ATW Daily News

Despite sinking profits, Atlas promises better results

Thursday November 9, 2006

Atlas Air Worldwide Holdings, parent of Atlas Air and Polar Air Cargo, reported third-quarter net income of $7.1 million, significantly narrowed from a $29.9 million profit in the year-ago quarter.

The company called the three months ended Sept. 30 a "transition quarter" and said fourth-quarter pre-tax income will exceed $60 million, up from $45 million in last year's final quarter. It blamed the third-quarter drop on lower military charter "heavy-lift" operations, saying such activity was "unusually high" last year and was back to more normal levels this year. Higher fuel costs also affected earnings negatively, AAWW said.

Operating revenues decreased 10.8% to $361.1 million as expenses lowered 2.6% to $328.2 million, producing operating income of $32.9 million, narrowed 51.6% from $68 million in the year-ago quarter.
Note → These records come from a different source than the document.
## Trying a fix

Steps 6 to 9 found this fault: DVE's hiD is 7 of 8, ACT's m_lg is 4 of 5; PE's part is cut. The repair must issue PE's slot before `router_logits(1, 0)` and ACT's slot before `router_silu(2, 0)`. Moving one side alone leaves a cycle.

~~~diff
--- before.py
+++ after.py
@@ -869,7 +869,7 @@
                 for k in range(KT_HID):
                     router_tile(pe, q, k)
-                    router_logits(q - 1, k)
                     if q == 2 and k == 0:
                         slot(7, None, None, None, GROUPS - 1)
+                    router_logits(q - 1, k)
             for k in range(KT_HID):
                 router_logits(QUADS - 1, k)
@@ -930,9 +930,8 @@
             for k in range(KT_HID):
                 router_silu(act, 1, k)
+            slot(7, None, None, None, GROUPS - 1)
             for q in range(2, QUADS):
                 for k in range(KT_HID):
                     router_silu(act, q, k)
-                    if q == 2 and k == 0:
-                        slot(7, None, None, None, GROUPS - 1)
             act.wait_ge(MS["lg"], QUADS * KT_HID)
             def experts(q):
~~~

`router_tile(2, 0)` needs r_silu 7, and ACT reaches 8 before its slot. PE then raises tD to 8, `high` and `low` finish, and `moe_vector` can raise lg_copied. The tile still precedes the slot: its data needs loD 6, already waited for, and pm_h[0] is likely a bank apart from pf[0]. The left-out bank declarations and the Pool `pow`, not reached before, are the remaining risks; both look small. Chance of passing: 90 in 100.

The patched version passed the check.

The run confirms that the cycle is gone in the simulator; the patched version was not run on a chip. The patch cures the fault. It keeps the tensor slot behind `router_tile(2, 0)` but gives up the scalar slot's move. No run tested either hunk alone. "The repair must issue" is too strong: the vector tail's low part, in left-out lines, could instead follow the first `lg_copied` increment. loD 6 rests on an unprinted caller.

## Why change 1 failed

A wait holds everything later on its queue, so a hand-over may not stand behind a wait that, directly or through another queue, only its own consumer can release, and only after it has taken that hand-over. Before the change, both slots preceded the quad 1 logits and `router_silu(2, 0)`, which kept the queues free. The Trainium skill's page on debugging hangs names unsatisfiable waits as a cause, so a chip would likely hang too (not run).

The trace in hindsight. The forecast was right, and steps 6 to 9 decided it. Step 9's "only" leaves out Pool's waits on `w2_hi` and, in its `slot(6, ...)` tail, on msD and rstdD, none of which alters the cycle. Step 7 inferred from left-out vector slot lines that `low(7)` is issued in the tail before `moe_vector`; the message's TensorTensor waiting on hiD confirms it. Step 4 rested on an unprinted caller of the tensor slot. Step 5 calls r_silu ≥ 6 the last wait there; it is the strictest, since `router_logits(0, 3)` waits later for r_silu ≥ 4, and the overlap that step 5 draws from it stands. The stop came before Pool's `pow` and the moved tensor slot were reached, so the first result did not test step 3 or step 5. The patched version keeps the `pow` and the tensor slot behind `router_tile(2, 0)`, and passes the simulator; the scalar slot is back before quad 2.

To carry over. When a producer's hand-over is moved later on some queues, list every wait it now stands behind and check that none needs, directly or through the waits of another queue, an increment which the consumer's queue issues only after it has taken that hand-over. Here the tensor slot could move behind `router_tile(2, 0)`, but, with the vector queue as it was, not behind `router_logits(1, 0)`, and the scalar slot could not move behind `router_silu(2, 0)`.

Scheduled service traffic rose 11.8% to 384.1 million RTMs on a 17.6% lift in scheduled capacity to 610.3 million ATMs, producing a load factor of 62.9%, down 3.3 points.

Noting the recent partial sale of Polar to DHL (ATWOnline, Oct. 17), President and CEO William Flynn predicted pre-tax earnings for full-year 2007 will exceed $110 million. "We have strengthened our scheduled-service business through network optimization and have leveraged Polar Air Cargo's strategic route structure, optimal assets and high service reliability," he said.

Separately, Polar will launch twice-weekly flights to Beijing on Nov. 11.